Increasing opportunities for up-close encounters with sharks and other animals are making wildlife tourism one of the fastest growing tourism sectors - leading Australian ecology experts to venture to one of the world's main sites to investigate the effects of tourism on endangered whale sharks.
At Oslob in the Philippines, Flinders University's Southern Shark Ecology Group and Global Ecology Lab scientists joined local Filipino researchers to measure how the daily feeding regimes for resident whale shark population might have affected their behaviour and physiology by assessing their activity and metabolic requirements.
Oslob is home to one of the world's largest whale shark (Rhincodon typus) tourism sites, with operators using 150kg to 400kg of food to attract the impressive animals to the picturesque location.
In the 12 years since feeding whale sharks began, mass tourism at the location has increased the size of shark aggregation as well as changed shark behaviour, including 'desensitisation' to boat and human contact.
"By fitting 16 whale sharks with small accelerometers, similar to a fitness tracker, we found their daily movements and resulting metabolic rate increased by up to 55% in response to their quest for food at the tourism site," says Flinders University Honours researcher Christine Barry, who is now doing a PhD at Murdoch University, WA.

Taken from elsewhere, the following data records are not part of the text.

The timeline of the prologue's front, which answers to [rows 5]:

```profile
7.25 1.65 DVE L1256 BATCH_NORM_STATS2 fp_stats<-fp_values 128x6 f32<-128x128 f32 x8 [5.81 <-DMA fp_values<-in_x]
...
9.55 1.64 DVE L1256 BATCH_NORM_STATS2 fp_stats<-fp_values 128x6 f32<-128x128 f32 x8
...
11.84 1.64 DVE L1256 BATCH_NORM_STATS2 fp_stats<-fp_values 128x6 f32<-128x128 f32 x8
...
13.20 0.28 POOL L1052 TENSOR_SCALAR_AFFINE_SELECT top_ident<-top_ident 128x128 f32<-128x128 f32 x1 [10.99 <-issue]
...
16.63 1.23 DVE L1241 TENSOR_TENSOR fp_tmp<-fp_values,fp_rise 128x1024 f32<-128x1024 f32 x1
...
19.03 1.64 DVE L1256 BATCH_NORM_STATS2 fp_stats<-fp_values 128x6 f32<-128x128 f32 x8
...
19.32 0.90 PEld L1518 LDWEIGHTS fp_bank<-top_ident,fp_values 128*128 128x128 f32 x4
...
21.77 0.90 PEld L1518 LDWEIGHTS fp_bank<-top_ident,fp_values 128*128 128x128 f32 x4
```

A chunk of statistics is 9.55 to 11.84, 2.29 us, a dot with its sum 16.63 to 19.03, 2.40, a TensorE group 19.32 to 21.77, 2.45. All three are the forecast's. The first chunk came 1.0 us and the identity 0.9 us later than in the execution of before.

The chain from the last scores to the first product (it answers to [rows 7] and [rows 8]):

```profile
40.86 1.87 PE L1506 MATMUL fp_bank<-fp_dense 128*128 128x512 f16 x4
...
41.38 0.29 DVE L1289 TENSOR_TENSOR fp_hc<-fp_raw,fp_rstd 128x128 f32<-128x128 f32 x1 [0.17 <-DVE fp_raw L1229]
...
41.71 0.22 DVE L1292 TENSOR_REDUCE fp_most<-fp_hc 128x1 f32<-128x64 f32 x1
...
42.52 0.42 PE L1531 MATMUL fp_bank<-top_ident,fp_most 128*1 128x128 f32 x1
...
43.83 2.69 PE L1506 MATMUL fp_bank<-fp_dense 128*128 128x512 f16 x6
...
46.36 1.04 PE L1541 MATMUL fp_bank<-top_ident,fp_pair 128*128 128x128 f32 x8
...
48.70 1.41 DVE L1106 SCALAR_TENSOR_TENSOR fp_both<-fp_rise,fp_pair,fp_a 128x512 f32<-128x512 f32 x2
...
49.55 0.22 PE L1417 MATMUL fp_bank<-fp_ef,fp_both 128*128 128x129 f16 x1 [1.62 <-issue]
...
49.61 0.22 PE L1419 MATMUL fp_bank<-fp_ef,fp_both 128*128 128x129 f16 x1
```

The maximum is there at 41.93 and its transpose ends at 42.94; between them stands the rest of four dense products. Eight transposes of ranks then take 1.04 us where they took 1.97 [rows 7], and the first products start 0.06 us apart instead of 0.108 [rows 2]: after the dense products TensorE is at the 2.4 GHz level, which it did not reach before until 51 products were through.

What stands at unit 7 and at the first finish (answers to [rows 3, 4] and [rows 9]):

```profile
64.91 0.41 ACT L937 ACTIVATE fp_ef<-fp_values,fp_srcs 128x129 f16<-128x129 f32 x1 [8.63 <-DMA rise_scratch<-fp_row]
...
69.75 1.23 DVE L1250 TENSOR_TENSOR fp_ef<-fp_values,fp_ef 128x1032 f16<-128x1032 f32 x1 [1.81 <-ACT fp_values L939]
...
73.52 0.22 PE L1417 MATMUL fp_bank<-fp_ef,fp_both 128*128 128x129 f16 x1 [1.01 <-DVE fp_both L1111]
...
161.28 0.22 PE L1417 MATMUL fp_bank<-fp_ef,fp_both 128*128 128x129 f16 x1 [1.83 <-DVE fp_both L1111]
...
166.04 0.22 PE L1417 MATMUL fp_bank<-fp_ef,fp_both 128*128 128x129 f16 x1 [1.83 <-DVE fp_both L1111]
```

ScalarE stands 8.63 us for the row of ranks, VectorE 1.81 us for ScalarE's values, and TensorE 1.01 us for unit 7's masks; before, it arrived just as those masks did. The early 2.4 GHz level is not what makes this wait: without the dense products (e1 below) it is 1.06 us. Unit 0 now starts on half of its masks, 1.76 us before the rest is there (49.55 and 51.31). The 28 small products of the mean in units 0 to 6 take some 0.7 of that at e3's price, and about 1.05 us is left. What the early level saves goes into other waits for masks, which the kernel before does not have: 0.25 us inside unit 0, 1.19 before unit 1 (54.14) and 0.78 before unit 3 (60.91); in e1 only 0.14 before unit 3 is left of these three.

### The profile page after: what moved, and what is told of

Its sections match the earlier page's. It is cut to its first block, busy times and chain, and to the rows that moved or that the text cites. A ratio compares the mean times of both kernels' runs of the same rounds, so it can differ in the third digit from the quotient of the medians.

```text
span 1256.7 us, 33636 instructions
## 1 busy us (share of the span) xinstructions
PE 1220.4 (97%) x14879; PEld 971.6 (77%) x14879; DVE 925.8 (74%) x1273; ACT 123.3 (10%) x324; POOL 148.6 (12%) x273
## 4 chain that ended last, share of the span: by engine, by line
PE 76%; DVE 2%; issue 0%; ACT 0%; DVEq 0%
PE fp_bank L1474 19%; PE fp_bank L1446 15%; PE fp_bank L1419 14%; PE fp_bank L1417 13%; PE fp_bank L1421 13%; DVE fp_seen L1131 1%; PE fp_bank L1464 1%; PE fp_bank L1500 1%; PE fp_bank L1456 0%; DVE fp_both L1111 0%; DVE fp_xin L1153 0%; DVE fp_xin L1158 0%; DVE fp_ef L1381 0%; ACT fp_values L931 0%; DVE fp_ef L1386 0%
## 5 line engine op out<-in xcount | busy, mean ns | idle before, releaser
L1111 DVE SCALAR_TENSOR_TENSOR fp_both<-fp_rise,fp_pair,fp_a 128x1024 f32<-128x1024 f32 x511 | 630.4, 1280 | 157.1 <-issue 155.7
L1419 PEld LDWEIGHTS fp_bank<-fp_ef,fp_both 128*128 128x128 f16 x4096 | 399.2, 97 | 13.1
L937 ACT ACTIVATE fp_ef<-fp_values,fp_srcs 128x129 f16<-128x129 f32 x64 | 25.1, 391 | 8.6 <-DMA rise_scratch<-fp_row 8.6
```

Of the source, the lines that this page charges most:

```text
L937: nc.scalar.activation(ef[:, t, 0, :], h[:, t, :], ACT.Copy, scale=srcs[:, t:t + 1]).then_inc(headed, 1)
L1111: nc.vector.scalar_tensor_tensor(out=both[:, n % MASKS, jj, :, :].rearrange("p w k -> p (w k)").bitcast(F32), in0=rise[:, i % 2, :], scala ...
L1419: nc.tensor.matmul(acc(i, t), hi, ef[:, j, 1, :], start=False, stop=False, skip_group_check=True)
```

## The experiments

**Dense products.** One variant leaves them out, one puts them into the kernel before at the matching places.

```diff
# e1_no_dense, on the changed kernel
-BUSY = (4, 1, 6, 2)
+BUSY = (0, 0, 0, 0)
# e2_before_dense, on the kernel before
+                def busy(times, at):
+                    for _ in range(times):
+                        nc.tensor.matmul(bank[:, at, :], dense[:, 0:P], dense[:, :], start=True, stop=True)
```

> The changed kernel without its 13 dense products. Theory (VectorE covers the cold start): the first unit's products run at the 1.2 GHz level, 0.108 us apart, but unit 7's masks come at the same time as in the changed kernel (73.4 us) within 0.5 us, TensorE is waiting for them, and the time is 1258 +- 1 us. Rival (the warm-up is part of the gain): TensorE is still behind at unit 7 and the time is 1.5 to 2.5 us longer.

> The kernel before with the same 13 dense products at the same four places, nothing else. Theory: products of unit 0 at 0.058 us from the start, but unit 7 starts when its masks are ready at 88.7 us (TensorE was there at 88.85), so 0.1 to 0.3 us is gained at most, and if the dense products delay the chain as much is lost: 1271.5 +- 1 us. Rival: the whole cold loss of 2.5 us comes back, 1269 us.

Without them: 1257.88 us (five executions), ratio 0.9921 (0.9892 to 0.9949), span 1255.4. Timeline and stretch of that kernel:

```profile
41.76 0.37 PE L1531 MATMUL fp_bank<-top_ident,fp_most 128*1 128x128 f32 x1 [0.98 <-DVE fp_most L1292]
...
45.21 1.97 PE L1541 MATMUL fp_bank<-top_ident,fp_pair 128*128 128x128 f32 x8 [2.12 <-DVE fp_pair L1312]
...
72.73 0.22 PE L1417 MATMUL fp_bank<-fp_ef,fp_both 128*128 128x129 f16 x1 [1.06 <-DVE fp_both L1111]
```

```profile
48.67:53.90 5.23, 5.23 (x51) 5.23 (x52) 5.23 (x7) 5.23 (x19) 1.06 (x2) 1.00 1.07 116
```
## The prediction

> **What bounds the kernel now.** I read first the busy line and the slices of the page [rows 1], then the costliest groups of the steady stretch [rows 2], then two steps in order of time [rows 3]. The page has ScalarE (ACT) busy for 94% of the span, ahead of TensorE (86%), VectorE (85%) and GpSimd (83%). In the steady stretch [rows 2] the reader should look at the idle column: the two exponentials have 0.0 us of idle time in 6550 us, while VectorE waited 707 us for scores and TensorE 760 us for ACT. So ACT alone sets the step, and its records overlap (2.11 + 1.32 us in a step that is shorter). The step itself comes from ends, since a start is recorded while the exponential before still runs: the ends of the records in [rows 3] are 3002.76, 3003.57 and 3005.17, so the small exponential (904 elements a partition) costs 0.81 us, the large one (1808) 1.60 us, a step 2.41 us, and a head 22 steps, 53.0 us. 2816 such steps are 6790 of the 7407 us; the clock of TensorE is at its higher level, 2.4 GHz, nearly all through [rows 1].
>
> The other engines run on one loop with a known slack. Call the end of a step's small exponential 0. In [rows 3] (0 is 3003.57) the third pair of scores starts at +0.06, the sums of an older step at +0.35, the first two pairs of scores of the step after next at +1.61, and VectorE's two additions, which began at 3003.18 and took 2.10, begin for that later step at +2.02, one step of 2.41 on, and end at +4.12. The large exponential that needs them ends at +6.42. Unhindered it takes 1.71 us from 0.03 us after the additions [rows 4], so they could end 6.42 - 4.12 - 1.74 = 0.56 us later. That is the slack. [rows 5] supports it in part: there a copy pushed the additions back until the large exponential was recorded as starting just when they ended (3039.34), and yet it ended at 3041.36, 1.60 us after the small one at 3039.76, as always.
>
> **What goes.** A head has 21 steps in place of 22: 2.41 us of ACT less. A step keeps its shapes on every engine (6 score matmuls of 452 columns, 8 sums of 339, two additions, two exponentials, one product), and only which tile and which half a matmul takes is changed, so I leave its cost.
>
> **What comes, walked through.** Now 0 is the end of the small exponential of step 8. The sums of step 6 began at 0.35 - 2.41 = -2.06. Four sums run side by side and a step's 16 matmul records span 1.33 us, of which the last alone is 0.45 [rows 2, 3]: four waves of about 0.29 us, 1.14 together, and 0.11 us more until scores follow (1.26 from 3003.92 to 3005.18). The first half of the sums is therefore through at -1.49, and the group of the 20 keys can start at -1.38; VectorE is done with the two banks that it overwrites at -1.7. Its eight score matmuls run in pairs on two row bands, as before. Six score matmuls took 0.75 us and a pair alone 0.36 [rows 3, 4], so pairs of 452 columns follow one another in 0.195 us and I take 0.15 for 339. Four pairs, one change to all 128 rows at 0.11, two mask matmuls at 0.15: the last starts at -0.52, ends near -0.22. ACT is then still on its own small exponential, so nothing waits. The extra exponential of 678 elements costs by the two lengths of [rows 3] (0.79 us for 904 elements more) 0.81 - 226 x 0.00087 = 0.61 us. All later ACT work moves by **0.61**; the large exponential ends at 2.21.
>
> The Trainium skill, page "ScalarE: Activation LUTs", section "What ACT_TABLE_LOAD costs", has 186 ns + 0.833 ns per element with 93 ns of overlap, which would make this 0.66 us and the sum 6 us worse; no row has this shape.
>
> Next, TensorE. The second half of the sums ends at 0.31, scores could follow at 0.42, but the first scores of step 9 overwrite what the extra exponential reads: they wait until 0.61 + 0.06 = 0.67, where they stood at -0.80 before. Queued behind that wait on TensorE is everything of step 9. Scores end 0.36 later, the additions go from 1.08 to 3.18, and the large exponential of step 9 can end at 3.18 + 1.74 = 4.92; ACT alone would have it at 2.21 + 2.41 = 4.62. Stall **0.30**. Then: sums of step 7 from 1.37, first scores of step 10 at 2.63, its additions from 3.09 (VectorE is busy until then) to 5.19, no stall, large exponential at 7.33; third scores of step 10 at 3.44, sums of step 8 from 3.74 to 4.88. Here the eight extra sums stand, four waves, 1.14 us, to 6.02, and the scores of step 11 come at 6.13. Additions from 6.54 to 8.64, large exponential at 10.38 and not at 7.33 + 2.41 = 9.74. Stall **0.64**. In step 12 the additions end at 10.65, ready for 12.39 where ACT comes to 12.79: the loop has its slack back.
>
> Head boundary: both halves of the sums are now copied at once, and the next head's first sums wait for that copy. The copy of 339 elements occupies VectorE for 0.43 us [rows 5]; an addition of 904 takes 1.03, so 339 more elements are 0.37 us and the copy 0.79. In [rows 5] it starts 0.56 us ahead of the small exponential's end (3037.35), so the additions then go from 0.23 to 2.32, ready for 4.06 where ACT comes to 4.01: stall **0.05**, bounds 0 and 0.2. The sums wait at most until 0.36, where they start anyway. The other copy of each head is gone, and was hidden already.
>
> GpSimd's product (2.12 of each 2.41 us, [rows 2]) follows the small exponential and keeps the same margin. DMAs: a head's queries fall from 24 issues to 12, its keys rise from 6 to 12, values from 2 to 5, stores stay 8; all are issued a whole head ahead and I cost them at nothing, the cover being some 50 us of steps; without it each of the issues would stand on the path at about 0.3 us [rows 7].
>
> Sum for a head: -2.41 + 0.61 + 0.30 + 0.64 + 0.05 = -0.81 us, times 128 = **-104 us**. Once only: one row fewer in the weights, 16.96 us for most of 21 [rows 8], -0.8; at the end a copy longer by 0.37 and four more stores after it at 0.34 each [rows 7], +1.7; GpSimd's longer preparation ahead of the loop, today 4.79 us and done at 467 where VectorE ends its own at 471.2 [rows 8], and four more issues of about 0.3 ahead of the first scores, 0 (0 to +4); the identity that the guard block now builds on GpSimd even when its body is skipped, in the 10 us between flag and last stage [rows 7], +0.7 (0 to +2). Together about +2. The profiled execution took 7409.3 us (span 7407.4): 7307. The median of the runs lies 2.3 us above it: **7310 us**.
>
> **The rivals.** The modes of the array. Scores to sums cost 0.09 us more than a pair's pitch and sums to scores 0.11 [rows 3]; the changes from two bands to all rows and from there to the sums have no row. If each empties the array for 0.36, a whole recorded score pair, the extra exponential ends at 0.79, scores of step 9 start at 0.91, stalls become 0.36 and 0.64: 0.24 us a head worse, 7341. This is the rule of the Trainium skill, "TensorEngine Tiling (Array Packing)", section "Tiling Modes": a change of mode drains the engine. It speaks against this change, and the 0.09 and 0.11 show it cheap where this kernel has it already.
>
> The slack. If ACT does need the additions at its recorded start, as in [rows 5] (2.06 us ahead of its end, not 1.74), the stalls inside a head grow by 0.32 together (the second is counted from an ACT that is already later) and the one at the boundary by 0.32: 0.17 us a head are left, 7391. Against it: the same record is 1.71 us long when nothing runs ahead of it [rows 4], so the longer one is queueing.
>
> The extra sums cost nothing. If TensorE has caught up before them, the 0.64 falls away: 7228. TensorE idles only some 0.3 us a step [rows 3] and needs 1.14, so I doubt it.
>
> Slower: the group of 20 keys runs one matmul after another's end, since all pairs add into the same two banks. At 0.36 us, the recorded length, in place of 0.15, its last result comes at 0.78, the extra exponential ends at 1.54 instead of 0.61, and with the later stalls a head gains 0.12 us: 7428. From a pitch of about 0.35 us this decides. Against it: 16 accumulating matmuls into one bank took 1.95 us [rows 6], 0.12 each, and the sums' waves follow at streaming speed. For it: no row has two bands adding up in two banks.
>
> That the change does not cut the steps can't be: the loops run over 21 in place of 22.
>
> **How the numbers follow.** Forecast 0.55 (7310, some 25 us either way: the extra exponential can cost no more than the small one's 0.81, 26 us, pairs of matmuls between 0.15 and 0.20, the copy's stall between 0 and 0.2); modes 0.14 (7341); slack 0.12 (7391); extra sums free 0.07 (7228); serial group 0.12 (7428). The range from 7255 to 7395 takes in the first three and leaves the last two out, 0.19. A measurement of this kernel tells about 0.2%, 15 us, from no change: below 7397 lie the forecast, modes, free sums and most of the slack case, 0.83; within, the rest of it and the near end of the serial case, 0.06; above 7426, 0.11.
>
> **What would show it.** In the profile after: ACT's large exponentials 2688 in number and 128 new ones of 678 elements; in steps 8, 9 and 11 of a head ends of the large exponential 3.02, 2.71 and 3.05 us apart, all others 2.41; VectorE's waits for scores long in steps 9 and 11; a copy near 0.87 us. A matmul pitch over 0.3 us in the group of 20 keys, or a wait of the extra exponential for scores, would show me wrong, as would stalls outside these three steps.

"Our bioenergetics model suggests that providing about 220kg of food per day would be sufficient to offset higher metabolic rate driven by tourism.
"However, the unknown long-term consequences of feeding whale sharks suggests that managers should focus on making changes to operating procedures to reduce the high activity we see at the site."
Supported by the Harry Butler Institute at Murdoch University and the Australian Institute of Marine Science, Ms Barry hopes her current PhD project will support management at West Australia's Ningaloo Reef by measuring the importance of foraging ground for this vulnerable species.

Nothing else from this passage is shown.